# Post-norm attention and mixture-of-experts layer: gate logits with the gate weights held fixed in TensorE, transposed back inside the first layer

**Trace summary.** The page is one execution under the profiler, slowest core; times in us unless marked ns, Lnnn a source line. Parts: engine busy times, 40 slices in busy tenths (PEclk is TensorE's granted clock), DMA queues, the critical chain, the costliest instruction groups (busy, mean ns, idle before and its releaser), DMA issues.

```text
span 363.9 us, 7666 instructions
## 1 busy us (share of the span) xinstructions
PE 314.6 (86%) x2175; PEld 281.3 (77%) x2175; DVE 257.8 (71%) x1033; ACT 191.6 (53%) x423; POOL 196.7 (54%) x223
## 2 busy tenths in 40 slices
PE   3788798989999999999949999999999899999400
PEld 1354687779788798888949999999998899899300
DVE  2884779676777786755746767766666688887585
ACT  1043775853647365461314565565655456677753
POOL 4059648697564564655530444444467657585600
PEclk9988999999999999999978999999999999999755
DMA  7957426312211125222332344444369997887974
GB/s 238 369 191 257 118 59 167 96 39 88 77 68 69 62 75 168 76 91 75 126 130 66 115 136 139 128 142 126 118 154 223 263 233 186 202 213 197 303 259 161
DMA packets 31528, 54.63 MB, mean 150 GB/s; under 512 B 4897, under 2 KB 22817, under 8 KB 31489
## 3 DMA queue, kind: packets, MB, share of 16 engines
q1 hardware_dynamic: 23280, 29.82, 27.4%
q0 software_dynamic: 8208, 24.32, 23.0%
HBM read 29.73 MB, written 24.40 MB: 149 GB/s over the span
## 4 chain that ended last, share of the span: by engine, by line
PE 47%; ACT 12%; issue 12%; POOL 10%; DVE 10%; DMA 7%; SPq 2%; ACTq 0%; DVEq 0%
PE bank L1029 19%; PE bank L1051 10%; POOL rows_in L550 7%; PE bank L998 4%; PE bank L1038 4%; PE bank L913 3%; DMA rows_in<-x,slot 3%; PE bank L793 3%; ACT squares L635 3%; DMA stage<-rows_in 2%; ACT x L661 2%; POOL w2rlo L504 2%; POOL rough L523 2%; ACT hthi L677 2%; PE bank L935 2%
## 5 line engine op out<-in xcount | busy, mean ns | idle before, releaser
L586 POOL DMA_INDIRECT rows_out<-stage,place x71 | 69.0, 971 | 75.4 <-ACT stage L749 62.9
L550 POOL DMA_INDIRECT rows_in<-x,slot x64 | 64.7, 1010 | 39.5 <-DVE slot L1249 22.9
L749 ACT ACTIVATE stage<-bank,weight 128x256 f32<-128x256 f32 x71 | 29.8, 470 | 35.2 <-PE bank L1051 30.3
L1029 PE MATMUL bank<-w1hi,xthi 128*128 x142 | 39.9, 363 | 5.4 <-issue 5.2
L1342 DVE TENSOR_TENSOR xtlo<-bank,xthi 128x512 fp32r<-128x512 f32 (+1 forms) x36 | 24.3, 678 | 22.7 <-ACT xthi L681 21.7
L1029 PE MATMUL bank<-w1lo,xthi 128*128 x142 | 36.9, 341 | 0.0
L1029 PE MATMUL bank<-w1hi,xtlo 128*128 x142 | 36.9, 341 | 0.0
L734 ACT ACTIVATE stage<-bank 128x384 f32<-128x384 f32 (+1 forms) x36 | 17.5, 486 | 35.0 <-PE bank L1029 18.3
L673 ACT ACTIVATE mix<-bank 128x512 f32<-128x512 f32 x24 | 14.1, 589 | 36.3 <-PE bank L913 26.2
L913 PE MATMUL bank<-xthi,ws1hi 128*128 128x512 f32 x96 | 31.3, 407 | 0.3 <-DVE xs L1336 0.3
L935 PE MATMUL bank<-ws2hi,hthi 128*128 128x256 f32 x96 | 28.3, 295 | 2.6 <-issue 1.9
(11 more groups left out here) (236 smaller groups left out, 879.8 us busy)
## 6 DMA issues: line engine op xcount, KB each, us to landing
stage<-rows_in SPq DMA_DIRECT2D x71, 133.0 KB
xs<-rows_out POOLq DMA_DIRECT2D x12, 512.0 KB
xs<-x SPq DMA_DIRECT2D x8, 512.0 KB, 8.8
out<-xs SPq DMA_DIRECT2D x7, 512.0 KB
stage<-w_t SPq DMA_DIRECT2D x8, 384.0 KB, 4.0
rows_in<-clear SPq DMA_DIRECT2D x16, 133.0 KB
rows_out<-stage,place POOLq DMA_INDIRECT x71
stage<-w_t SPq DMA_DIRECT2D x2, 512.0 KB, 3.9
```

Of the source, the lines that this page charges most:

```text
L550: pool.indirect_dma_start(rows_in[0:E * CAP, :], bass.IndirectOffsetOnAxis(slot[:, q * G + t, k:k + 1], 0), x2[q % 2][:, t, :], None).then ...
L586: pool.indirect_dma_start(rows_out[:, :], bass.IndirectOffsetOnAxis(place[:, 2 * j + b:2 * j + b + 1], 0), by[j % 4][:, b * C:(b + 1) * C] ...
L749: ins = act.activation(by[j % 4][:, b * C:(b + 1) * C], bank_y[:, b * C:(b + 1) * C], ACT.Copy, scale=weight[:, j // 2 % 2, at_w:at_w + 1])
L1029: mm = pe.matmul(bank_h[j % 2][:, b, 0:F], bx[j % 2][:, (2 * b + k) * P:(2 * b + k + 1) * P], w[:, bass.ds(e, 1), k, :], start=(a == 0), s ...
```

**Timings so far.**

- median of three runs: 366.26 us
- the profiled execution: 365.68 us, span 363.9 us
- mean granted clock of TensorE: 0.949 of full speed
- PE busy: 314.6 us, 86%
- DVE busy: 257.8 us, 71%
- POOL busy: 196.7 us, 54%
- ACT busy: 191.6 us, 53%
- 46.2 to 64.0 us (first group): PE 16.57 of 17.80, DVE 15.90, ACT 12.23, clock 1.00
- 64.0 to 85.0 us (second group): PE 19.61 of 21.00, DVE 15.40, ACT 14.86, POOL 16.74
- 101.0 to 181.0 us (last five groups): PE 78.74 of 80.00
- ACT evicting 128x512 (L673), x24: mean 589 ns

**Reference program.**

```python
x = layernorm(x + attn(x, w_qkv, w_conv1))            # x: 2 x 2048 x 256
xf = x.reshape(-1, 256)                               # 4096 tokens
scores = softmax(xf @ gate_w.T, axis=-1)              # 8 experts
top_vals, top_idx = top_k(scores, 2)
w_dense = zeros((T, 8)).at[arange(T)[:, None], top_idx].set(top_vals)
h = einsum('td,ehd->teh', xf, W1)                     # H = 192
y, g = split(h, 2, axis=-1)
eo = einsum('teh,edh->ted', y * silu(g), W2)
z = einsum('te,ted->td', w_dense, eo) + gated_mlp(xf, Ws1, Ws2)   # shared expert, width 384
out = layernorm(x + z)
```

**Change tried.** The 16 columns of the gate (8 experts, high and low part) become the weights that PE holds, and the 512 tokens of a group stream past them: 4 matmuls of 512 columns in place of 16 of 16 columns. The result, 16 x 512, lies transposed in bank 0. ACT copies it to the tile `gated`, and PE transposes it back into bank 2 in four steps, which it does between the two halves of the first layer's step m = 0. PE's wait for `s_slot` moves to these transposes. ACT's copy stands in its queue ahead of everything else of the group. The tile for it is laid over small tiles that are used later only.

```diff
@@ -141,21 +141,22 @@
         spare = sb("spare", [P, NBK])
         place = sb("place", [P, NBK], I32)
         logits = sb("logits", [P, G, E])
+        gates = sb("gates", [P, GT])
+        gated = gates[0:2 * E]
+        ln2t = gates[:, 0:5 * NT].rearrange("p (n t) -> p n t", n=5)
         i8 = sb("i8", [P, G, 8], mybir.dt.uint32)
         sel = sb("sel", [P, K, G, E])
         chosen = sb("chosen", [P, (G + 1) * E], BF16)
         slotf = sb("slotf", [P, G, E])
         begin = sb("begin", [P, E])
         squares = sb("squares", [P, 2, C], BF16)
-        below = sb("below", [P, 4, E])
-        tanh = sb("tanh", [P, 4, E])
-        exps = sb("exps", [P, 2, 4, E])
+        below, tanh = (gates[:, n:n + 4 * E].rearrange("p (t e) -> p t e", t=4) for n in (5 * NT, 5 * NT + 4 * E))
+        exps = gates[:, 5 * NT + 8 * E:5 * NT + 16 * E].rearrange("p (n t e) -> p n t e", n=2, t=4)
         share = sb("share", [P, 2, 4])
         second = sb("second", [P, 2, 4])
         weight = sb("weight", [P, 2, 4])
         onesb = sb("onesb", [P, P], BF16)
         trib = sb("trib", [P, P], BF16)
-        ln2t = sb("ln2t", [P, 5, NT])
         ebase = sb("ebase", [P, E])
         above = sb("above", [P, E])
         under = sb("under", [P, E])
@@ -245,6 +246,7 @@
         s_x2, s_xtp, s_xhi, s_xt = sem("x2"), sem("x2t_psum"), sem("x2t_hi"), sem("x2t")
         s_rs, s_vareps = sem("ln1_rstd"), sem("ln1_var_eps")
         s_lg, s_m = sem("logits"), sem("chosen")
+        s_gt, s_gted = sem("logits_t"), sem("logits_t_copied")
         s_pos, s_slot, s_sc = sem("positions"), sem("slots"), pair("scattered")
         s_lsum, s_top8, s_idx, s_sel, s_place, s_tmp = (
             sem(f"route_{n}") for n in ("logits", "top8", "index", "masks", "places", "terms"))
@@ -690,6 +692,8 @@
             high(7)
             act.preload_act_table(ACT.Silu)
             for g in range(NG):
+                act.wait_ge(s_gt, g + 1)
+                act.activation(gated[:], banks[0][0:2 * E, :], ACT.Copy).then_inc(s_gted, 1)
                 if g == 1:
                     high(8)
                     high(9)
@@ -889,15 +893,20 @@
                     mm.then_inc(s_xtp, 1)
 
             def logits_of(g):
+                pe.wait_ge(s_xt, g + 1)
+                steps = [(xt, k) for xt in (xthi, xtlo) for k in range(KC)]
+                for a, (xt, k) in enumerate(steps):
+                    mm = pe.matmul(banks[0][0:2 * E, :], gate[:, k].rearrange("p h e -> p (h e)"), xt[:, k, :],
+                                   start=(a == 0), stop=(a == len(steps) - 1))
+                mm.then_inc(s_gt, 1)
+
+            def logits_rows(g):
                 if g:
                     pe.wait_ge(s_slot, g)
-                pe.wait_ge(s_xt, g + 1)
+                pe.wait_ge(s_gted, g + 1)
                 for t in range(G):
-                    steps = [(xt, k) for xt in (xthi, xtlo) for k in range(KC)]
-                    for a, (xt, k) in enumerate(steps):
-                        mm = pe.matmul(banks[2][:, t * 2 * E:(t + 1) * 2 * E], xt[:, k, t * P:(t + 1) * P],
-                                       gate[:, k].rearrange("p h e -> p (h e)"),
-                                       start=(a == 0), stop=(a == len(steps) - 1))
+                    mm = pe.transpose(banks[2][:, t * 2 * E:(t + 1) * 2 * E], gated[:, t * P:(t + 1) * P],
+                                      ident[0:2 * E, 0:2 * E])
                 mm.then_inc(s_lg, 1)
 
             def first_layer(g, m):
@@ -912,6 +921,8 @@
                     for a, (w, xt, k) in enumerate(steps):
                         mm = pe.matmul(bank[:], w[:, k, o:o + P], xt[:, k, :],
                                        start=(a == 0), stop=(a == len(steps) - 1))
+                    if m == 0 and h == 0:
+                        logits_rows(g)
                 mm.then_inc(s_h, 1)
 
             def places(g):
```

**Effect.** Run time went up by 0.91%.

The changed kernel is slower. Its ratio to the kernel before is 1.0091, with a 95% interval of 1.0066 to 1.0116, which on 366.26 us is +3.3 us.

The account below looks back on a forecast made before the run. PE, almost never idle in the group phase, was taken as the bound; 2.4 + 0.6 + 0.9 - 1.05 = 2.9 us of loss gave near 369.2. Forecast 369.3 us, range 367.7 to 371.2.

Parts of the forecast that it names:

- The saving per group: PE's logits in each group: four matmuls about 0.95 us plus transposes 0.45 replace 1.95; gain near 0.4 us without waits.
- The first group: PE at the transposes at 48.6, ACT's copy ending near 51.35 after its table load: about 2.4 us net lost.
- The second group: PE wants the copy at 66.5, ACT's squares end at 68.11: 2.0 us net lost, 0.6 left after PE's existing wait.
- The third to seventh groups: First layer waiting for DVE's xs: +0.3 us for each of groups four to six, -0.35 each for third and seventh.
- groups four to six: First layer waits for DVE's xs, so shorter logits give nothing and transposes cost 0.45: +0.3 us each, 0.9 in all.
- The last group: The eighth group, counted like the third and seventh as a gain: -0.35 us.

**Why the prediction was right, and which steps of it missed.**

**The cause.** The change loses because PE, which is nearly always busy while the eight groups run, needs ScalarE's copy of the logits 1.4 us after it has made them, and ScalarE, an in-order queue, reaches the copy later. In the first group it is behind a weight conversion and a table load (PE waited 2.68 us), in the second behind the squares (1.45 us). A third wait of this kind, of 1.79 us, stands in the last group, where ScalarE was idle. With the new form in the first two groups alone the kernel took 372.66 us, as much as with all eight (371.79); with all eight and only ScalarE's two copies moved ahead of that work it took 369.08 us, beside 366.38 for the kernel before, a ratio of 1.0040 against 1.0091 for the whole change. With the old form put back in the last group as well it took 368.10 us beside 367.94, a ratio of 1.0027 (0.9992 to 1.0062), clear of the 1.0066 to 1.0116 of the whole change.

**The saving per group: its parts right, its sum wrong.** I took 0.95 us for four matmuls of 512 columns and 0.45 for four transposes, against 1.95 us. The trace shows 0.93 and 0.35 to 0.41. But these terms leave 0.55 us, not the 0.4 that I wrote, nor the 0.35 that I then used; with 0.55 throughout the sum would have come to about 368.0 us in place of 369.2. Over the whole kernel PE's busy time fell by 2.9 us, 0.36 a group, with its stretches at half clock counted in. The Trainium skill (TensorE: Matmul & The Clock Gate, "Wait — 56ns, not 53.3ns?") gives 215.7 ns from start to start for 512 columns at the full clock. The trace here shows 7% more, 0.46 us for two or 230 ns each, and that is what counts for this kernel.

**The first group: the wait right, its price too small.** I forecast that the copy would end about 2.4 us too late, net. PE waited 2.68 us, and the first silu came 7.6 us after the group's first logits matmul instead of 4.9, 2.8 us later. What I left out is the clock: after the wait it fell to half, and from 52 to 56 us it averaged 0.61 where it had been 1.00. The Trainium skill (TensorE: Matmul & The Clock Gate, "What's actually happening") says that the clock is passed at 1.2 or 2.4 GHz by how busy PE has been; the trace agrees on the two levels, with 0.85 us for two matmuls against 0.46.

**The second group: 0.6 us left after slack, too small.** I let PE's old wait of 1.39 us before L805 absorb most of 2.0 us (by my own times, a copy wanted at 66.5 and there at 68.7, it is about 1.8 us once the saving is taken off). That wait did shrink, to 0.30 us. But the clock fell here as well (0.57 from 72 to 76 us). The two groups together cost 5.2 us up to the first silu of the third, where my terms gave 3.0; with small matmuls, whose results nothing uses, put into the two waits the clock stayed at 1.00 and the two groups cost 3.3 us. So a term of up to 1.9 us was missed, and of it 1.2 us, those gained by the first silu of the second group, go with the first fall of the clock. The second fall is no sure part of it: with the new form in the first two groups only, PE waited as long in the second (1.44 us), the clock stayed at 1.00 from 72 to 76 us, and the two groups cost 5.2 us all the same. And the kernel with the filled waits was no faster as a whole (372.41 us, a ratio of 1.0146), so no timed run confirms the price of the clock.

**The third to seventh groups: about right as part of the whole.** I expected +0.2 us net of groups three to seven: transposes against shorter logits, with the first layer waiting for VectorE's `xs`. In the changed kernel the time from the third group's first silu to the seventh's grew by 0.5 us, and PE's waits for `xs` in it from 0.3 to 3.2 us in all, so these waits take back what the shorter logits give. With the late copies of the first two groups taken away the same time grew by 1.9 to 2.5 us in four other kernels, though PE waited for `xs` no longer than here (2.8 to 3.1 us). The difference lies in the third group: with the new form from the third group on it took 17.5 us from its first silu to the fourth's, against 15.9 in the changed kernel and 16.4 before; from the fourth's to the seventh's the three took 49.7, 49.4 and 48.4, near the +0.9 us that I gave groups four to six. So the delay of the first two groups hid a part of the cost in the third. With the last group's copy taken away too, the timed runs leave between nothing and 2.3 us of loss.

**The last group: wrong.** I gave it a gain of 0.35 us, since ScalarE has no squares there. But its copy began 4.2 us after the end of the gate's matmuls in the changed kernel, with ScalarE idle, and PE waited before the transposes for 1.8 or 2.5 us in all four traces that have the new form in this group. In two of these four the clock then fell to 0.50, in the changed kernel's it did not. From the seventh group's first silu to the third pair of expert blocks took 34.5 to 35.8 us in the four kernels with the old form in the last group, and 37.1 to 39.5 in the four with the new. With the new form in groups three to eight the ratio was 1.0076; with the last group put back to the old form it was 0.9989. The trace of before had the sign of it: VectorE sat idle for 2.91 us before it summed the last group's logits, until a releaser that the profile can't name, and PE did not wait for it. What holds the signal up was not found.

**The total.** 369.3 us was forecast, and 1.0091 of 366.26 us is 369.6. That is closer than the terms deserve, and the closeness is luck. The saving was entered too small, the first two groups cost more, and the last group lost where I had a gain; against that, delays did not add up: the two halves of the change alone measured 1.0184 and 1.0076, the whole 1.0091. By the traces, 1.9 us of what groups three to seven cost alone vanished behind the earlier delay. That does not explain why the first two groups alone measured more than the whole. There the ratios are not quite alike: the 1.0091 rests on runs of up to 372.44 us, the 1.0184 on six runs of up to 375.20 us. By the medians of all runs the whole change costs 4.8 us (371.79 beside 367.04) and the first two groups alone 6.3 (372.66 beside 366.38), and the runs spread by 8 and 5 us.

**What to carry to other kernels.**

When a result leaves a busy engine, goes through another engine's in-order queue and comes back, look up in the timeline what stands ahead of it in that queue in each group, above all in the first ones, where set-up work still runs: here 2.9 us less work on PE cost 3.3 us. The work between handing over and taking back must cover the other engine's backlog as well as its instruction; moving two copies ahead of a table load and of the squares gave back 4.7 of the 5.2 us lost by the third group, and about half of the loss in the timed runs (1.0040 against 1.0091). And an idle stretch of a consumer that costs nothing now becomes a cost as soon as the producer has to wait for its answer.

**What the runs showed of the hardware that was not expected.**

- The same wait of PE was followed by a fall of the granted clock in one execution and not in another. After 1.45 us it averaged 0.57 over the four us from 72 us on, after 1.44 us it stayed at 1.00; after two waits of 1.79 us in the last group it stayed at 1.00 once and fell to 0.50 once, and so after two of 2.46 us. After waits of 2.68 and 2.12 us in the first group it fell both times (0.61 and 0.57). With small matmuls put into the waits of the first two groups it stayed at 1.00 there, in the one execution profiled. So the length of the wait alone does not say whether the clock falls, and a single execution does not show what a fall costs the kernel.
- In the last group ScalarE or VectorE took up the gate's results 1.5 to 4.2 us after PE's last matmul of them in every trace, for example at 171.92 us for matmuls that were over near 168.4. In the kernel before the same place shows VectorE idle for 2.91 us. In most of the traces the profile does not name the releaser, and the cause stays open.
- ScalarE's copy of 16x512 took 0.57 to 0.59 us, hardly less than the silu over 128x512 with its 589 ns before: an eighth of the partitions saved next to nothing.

• • • •

» **Instructions to follow**
The total wanted is the number of lines in the entries above that contain "pair". Give it alone.

» **Solution for this problem**
2